Davacının, sözleşmeler gereği ödeme istemli ihtarının davalıya 19/11/2019 tarihinde tebliğ edildiği, ihtar ile tanınan 3 günlük sürenin bitimi ile davalının 23/11/2019 tarihi itibariyle mütemerrit olduğu belirlenmiş, bu tarihten itibaren faize hükmedilmiştir.Davacı vekilince dava dilekçesi ile ayrıca, davalının haksız ve kötü niyetli hareket ettiğinden bahisle HMK’nın 329/1. maddesi gereği AAÜT uyarınca sözleşmesel vekalet ücretine ve HMK 329/2. maddesi gereğince de 5.000,00-TL disiplin para cezasına hükmedilmesi de talep edilmiş ise de, davalı tarafın kötüniyetli hareket ettiğine kanaat getirilmemiş olmakla bu istemler doğrultusunda karar verilmemiştir.

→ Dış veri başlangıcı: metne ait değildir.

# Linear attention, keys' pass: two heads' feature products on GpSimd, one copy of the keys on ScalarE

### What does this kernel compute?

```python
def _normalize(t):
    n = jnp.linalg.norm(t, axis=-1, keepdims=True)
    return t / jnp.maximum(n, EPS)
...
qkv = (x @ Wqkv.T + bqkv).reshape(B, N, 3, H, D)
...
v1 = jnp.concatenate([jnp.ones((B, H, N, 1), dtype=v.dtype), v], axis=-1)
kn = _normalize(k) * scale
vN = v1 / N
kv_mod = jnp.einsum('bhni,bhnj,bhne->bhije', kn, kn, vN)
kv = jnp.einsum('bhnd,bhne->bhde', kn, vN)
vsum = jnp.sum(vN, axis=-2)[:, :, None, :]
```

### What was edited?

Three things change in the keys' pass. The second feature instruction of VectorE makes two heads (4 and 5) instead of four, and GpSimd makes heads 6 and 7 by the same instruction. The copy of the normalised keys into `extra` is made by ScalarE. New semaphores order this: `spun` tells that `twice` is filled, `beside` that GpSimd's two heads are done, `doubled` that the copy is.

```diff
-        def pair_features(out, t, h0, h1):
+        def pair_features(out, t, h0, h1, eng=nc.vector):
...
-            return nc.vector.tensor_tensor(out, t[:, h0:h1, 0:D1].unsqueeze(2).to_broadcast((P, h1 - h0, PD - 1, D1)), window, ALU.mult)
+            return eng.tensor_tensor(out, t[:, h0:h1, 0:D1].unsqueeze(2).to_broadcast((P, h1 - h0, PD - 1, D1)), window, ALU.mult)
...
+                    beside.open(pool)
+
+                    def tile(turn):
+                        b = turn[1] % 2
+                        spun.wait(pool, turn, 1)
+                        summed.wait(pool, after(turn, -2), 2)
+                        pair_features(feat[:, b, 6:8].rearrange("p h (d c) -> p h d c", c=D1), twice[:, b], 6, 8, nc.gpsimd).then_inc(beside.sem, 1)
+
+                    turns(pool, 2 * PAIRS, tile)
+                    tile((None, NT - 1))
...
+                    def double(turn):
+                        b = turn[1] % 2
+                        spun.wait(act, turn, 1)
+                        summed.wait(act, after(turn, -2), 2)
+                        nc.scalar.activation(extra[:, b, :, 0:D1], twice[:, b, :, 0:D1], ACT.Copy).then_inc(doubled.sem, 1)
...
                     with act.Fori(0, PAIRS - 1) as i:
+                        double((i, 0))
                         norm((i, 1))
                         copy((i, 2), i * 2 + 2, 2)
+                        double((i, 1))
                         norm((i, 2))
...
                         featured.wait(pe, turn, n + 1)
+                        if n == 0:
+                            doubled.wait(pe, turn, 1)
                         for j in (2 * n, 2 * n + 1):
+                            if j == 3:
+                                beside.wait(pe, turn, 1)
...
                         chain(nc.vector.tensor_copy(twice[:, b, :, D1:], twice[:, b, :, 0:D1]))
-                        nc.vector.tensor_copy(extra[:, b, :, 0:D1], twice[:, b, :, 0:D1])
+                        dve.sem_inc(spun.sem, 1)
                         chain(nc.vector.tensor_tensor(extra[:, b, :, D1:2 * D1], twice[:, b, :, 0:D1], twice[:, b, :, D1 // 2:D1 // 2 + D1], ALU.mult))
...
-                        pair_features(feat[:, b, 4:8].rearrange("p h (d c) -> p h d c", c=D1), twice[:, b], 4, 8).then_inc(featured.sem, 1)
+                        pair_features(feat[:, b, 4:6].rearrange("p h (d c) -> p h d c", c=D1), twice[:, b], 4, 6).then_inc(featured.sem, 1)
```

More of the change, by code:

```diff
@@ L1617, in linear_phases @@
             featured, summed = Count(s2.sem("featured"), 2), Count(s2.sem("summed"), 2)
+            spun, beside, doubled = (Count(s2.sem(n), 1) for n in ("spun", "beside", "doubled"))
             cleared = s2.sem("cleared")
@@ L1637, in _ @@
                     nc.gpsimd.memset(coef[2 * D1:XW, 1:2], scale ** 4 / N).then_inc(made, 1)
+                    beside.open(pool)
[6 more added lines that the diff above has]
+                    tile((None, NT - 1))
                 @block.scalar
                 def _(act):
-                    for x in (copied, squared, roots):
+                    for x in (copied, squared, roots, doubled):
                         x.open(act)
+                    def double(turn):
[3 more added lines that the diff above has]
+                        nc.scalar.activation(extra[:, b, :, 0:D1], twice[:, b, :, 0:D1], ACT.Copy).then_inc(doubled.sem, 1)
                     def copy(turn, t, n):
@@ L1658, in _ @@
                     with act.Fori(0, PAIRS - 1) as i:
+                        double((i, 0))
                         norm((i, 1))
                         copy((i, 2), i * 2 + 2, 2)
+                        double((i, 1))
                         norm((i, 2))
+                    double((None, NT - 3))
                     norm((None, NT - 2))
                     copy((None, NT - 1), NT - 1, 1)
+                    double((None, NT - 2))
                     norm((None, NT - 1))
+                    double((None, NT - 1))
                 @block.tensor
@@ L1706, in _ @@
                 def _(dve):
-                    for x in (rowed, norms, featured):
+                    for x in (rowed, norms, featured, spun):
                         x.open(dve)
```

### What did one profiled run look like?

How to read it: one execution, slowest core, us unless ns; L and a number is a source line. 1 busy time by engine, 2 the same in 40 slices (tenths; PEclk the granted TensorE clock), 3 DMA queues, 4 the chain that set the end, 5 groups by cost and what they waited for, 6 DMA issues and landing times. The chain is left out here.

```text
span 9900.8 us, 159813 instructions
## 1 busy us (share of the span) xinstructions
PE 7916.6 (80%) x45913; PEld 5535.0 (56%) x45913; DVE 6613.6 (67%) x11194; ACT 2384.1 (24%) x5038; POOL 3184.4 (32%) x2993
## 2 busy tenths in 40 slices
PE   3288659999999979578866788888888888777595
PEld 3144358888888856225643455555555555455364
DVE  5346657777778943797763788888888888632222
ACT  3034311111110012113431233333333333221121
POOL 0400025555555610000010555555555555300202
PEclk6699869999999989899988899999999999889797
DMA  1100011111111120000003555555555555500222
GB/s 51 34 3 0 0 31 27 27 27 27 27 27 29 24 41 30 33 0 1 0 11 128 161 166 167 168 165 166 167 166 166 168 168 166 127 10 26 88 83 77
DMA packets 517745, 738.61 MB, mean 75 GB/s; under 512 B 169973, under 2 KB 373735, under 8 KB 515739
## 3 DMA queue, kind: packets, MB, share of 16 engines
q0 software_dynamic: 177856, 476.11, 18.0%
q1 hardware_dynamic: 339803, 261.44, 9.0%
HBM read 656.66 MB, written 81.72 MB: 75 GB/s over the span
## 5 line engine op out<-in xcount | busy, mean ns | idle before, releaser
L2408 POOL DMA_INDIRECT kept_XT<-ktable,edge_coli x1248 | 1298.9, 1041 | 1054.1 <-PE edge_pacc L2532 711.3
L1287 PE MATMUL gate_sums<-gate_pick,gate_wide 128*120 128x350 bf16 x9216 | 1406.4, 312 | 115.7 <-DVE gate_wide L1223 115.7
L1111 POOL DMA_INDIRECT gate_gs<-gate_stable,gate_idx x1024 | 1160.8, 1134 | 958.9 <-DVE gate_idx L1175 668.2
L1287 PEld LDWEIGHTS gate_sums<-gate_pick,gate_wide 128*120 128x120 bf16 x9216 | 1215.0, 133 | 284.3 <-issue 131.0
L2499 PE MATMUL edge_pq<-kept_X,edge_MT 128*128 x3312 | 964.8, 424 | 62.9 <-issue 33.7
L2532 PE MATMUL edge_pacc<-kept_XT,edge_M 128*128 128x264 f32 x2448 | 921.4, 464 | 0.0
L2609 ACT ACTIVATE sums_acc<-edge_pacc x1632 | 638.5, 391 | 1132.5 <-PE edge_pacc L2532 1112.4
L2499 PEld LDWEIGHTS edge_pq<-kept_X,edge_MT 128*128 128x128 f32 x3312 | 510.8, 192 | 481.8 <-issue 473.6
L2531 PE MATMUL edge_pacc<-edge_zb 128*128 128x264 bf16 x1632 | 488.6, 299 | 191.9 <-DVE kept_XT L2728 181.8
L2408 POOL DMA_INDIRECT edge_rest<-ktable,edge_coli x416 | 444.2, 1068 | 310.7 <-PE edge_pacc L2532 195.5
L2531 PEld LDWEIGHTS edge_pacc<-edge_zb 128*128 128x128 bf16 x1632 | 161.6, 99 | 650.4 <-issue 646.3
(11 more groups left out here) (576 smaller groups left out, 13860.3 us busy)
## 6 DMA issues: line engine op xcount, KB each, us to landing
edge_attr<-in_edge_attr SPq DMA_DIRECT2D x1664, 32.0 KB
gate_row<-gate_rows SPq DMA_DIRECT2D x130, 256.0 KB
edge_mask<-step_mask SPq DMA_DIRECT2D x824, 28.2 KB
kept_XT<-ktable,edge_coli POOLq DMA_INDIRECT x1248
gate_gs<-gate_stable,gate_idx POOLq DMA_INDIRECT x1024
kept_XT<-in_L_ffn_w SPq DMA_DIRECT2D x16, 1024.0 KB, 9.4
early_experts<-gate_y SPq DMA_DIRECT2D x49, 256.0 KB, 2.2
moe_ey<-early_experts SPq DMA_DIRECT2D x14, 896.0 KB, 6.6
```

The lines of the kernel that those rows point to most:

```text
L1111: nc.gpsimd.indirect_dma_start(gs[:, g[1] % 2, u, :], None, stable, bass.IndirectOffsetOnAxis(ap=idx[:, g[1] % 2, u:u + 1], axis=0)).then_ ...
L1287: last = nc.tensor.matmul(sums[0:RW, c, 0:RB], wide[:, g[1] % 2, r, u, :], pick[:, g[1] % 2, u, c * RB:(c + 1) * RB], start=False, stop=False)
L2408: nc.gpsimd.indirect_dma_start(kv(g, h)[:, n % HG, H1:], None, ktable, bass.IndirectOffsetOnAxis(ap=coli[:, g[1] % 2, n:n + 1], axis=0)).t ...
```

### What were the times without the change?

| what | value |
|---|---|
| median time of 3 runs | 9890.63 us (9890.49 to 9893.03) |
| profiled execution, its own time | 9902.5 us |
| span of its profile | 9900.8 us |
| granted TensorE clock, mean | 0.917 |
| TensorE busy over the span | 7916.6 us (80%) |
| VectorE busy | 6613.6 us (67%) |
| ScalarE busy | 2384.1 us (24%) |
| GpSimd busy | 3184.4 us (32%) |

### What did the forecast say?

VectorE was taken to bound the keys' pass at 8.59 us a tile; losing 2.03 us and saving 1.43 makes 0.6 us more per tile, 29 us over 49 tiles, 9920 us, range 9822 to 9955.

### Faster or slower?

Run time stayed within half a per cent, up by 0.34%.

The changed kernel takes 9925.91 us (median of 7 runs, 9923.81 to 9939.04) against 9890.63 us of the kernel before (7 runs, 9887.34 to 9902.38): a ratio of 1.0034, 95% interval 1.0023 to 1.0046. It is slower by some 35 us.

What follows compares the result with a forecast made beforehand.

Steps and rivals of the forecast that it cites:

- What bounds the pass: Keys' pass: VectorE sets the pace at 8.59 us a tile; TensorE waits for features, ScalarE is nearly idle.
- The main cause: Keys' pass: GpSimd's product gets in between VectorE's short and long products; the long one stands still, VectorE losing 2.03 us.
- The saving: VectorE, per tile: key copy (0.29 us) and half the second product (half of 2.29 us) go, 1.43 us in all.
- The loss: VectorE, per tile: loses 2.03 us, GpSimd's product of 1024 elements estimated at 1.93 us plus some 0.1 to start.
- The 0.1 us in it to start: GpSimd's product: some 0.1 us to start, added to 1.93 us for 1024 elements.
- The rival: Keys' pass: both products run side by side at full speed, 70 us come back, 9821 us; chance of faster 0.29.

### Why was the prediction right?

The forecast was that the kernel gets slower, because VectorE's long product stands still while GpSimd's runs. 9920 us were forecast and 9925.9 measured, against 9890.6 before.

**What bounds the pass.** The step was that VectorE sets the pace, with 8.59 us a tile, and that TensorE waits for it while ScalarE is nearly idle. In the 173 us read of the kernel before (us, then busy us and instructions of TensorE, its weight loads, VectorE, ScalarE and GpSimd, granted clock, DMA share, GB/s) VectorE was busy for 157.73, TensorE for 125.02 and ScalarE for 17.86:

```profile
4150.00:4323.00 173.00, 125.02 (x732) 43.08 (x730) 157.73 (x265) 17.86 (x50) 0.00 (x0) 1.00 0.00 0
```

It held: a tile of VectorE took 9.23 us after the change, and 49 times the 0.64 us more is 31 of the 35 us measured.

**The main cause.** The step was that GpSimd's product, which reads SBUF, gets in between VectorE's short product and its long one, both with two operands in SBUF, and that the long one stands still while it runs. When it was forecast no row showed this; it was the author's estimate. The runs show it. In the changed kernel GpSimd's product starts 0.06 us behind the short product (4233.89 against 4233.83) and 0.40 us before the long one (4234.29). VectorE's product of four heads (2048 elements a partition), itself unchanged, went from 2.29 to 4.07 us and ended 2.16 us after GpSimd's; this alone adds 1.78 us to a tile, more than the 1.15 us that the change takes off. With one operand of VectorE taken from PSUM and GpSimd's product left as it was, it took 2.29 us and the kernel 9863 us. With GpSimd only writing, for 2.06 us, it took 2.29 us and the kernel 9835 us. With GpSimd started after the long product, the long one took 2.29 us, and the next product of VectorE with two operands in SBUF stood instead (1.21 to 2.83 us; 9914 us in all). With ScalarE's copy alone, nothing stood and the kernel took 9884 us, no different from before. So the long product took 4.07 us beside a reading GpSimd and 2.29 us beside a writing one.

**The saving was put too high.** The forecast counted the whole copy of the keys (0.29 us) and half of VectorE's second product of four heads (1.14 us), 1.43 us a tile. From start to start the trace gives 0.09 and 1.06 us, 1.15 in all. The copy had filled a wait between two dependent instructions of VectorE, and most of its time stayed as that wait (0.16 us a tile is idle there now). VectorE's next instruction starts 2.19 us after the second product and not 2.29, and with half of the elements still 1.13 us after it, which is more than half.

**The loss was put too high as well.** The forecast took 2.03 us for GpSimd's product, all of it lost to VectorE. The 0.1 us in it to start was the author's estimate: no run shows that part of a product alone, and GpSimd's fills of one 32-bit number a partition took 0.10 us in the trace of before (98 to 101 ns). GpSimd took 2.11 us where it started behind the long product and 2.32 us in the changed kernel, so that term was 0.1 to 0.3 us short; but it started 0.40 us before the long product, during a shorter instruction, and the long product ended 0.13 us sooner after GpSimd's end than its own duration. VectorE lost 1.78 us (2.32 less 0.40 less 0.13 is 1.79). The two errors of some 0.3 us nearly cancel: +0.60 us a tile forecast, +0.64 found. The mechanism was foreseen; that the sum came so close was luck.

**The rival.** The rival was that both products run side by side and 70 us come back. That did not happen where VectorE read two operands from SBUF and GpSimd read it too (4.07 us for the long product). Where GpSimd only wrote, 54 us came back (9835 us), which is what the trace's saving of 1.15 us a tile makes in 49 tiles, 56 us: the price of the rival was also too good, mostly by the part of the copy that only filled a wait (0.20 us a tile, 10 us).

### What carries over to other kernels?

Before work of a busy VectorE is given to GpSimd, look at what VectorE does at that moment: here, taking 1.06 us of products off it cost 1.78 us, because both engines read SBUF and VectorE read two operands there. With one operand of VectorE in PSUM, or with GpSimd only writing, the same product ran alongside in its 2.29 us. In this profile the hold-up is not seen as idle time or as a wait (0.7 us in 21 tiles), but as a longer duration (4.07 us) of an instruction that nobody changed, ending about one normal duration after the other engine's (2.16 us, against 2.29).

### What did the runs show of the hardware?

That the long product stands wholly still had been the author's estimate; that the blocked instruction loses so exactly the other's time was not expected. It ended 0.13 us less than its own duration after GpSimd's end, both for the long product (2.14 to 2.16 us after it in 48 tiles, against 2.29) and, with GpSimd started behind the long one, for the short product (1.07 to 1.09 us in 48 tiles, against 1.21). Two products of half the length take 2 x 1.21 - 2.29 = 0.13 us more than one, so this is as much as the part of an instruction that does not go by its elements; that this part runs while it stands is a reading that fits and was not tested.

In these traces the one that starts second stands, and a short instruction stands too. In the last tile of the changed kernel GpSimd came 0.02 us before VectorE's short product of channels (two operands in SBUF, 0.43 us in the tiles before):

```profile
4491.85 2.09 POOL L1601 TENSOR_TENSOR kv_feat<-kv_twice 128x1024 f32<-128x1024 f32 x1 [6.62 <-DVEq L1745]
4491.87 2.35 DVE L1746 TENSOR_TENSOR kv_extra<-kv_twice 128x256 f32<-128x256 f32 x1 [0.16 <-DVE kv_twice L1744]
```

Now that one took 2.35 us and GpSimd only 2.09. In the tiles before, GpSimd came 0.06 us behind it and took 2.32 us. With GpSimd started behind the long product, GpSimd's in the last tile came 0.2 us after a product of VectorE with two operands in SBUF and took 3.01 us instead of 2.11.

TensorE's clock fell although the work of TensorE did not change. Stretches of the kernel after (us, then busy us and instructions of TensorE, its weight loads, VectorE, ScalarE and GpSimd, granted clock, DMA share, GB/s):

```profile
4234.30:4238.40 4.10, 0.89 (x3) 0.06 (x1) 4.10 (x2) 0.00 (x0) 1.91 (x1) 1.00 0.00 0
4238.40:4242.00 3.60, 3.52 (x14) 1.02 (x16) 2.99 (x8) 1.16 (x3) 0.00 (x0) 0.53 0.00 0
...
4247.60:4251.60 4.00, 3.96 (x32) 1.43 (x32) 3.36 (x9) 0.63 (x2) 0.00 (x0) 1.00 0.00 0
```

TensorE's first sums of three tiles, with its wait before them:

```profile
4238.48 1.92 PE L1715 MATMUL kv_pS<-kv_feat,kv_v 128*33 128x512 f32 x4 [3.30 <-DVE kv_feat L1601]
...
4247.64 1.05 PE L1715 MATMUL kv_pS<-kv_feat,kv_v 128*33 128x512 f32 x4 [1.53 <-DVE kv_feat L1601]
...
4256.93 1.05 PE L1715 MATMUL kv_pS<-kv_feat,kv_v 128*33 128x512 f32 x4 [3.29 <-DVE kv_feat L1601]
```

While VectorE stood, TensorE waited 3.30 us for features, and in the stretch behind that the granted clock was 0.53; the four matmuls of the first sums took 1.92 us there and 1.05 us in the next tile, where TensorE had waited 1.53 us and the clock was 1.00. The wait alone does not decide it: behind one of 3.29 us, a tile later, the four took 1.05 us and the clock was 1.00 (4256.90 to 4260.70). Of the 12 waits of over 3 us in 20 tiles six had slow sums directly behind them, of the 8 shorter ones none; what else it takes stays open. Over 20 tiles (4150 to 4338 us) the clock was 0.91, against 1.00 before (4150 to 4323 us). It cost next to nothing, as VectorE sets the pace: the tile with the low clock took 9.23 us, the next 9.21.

KARAR: Yukarıda açıklanan nedenlerle;
1-Davanın kısmen kabulü ile 330.000 TL’nin 23/11/2019 tarihinden itibaren işleyecek avans faizi ile birlikte davalıdan tahsili ile davacıya ödenmesine,
Aşan istemin reddine,
2-Hüküm altına alınan miktar üzerinden hesaplanan 22.542,30 TL harçtan peşin olarak alınan 1.707,75 TL ile 7.001,78 TL tamamlama harcının mahsubu ile bakiye 13.832,77 TL harcın davalıdan tahsili ile hazineyi irat kaydına,
3-Davacı davada kendisini vekil ile temsil ettirdiğinden Avukatlık Asgari Ücret Tarifesi uyarınca hesaplanan 49.200,00 TL vekalet ücretinin davalıdan tahsili ile davacıya verilmesine,
4-Davalı davada kendisini vekil ile temsil ettirdiğinden Avukatlık Asgari Ücret Tarifesi uyarınca hesaplanan 28.000,00 TL vekalet ücretinin davacıdan tahsili ile davalıya verilmesine,
5-Davacı tarafından yatırılan 54,40 TL başvurma harcı 1.707,75 TL peşin harç ile 7.001,78 TL tamamlama harcı olmak üzere toplam: 8.763,93‬ TL’nin davalıdan tahsili ile davacıya verilmesine,
6-Davacı tarafından yapılan 97,60 TL posta masrafı ve 3.050‬,00 TL bilirkişi ücreti olmak üzere toplam: 3.147,6‬0 TL’nin davanın red ve kabul oranına göre hesaplanan 2.036,68 TL’nin davalıdan tahsili ile davacıya verilmesine, bakiyesinin davacı üzerinde bırakılmasına,
7-Davalı tarafından yapılan bir yargılama gideri bulunmadığından bu hususta karar verilmesine yer olmadığına,
8-Hazine tarafından karşılanan 1.320,00 TL arabuluculuk ücretinin davanın red ve kabul oranına göre hesaplanan 854,12 TL ‘nin davalıdan, 465,88 TL’nin davacıdan tahsili ile hazineye irat kaydına,
9-Bakiye gider avansının karar kesinleştiğinde ve talep halinde yatırana iadesine, Dair, Davacı Vekilinin ve Davalı Vekilinin yüzlerine karşı tebliğden itibaren 2 hafta süre içinde İstinaf yolu açık olmak üzere oy birliğiyle verilen karar açıkça okunup, usulen anlatıldı.